You can argue that it must be oppositional to government, of course, and so government funding is a conflict of interest. But many European countries have solved that problem by developing automatic funding structures free of government influence. Meanwhile, it's not as if NPR or the BBC seem particularly concerned about criticizing their respective governments (nor, for that matter, do professors at public universities seem particularly cowed). And those funding mechanisms can, at the least, be transparent, predictable, and partial, which would be better than newspapers quietly trying a thousand things, many of them far from the public eye.

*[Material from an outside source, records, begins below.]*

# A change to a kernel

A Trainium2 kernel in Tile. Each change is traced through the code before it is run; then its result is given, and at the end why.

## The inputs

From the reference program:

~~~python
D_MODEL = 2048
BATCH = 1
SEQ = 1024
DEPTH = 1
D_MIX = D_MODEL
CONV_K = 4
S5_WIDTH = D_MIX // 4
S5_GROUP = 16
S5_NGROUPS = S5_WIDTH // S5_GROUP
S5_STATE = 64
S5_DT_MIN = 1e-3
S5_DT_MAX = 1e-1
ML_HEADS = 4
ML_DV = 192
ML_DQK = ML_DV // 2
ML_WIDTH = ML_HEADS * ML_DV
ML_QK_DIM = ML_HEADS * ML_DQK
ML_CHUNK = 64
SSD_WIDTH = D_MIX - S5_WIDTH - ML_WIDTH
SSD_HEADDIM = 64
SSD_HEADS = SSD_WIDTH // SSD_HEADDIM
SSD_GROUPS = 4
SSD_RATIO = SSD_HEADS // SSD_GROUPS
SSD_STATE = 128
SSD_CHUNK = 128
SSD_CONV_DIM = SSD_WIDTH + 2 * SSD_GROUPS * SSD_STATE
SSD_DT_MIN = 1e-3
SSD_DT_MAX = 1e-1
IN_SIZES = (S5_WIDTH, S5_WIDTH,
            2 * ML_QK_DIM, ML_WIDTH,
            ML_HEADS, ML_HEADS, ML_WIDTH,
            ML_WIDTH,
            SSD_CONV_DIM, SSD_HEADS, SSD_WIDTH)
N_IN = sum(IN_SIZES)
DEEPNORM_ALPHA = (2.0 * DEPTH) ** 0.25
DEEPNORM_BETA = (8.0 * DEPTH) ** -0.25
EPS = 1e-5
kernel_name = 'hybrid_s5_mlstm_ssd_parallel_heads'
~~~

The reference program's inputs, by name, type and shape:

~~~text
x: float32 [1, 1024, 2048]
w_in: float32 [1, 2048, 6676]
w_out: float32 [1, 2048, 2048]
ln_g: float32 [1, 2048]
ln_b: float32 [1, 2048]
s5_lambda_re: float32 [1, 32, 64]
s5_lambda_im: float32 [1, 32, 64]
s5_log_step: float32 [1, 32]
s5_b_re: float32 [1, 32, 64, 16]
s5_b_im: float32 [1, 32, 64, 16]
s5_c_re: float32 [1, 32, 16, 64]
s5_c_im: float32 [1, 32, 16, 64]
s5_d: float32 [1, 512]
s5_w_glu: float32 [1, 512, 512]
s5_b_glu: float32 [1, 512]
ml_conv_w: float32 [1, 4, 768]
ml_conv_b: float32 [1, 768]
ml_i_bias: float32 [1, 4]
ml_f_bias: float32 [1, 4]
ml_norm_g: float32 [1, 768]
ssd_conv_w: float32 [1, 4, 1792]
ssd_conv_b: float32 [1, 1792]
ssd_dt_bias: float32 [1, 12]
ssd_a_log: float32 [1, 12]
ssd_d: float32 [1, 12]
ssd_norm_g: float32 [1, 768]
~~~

Italics mine, to demonstrate the soft sophistry of low absolutism. Follow that link on "solved," and you get an October 2007 Ezra Klein piece in the American Prospect, whose only evidence for that claim is A) a paraphrase from a 2007 Columbia Journalism Review column by a recent journalism school grad trumpeting Sweden's newspaper subsidies as "encouraging reportorial competition," B) a quote from a UC San Diego communications professor saying that Swedish subsidies "don't lead journalists to be timid," and Klein's own claim that the BBC produces with its $7 billion subsidy "credible, adversarial journalism that need not compete on grounds of sensationalism."

I will let actual Swedish taxpayer and current BBC subscriber Michael C. Moynihan address the truthiness of those specifics (read some of his thoughts on the subject here), but from my experience covering media policy in Hungary, Slovakia, and the Czech Republic, and (more pertinently to the discussion) having been married to a longtime contributor to (and defender of) the French and Swiss national public radio systems, I can say that any notion of those five countries having come anywhere close to "solving" the conflict-of-interest problem is laughable. With every new election in France comes new, more politically aligned heads of public broadcasting. The current French president in particular is notorious for applying successful pressure on his media mogul pals for more flattering coverage. And wherever you see a dominant, subsidy-fueled national television network, you will also see a long history of suppressed competition, followed by an all-too-brief recent era of overstaffed broadcasters scrambling after an audience that finally has some other choices.

Most relevantly of all to a discussion about news organizations' profitability and quality, the largely unsubsidized U.S. newspaper industry has long been the envy of its European cousins, precisely on grounds of profitability, quality, and quantity, both of staffing and output. It is interesting that that model is now under threat, but it is not cause to spend my tax money propping up incumbent billionaires and otherwise aping a European system that on balance has produced inferior results.